Minha gente do Estado de Goiás, muitos poderiam estar,
senão ricos, remediados.
Da mudança para Goiânia, suas ofertas, lotes, casas e chácaras,
terrenos baratos em sua volta. Um decreto do Governador
oferecendo lotes na “nova” a todos os proprietários da “velha”
que requeressem no sentido de compensação generosa,
consequente a desvalorização da velha Capital.
Vendedores de lotes a prestação ofereciam de porta em porta,
traziam mapas, informavam.
Na minha terra, seus costumes: batiam no corredor.
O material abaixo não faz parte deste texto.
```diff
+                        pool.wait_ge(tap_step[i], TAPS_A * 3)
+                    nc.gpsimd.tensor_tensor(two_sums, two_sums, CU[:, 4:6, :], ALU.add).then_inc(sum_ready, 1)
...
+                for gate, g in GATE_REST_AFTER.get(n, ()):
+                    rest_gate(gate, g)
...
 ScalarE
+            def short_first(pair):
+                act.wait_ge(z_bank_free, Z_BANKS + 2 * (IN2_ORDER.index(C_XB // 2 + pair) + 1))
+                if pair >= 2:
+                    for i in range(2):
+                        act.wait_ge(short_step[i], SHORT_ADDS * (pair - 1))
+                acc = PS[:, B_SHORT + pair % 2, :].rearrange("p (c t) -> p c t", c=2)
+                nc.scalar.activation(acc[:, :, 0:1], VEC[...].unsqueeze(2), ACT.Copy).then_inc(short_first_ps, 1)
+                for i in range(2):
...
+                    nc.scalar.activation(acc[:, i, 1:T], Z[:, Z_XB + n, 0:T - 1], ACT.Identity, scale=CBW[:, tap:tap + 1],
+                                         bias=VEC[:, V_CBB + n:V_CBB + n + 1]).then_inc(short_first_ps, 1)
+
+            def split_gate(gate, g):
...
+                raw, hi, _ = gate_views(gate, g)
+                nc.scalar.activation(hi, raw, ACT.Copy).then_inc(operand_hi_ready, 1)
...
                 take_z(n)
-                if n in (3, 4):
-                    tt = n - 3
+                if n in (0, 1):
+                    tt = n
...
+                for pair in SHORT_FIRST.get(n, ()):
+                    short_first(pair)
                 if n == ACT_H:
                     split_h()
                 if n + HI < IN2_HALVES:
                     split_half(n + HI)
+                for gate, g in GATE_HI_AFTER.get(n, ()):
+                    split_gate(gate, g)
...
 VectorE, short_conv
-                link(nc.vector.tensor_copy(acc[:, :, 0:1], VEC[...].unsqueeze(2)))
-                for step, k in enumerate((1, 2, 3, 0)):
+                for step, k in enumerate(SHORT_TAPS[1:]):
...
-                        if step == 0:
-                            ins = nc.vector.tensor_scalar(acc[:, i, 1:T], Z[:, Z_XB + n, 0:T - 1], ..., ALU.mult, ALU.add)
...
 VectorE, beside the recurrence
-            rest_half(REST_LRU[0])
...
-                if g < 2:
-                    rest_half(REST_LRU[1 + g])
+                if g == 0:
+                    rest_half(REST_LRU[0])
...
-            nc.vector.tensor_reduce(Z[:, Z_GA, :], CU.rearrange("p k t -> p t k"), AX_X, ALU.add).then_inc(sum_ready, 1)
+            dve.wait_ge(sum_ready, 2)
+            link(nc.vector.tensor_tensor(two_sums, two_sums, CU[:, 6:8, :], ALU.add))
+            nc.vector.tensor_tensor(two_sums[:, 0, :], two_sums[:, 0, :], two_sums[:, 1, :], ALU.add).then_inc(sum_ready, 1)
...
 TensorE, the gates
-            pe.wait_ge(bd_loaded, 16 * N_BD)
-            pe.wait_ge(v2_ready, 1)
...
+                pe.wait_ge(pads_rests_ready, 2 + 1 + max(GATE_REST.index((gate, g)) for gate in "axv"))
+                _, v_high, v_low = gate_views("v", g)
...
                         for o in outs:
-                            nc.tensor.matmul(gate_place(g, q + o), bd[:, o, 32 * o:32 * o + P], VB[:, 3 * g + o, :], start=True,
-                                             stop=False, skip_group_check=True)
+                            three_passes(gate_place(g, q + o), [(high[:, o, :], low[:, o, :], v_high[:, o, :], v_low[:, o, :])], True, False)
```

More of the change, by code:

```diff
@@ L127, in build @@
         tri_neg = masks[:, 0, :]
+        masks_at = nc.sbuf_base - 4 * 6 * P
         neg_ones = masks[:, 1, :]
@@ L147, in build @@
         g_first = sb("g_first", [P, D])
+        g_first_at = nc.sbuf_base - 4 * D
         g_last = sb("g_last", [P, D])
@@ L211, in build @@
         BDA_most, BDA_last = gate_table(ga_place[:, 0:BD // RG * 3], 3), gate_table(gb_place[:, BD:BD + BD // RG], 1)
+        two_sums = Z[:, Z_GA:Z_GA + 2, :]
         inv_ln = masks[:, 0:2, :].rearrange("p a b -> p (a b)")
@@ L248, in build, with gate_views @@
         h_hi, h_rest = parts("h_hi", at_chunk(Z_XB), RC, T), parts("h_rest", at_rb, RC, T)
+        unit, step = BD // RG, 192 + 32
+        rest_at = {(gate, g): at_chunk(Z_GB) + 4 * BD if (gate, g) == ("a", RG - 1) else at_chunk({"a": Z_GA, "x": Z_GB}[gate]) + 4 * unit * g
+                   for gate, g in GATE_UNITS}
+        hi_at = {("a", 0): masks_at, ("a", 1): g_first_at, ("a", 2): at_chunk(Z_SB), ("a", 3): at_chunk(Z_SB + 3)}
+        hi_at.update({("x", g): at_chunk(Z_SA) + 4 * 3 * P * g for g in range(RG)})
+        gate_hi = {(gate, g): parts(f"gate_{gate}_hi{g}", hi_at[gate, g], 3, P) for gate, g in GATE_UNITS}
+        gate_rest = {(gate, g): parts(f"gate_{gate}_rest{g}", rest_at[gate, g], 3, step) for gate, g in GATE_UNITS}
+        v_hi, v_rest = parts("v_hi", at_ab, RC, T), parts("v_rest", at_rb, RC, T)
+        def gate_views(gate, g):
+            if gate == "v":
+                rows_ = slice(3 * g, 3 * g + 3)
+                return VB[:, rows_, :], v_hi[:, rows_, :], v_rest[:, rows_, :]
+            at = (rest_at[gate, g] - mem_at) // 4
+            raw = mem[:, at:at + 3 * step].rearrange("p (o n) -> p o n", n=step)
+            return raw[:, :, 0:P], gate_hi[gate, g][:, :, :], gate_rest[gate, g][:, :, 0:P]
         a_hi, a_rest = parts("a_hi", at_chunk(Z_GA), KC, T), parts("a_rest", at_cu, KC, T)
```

A dona da casa mandava espiar pelo buraco da fechadura:
“Se for vendedor de lote de Goiânia, fala que não tem
ninguém em casa…”
Lotes de ótima procedência, prazo longo,
tolerância nos possíveis atrasos,
amortização de vinte mil réis por mês.
Qualquer pobre podia pagar. Rejeitaram esses, os ladinos.
Não acreditavam, tinham medo de perder suas vinte pratas.
Cá ficaram no “ora vejam”.
Os destemidos e crédulos avançaram e estão na crista da valorização
imobiliária. A mesma situação conheci em Andradina.
Vi pessoas entregarem seus lotes à Firma, Moura Andrade.
Outras casas feitas de material. Diziam: “Ah! Seu Andrade quer
é que a gente abra isso aqui pra ele. Depois toma tudo da gente…”
Estão pra lá, e os que acreditaram e tiveram boa-fé, enriqueceram.
A vida e suas contradições.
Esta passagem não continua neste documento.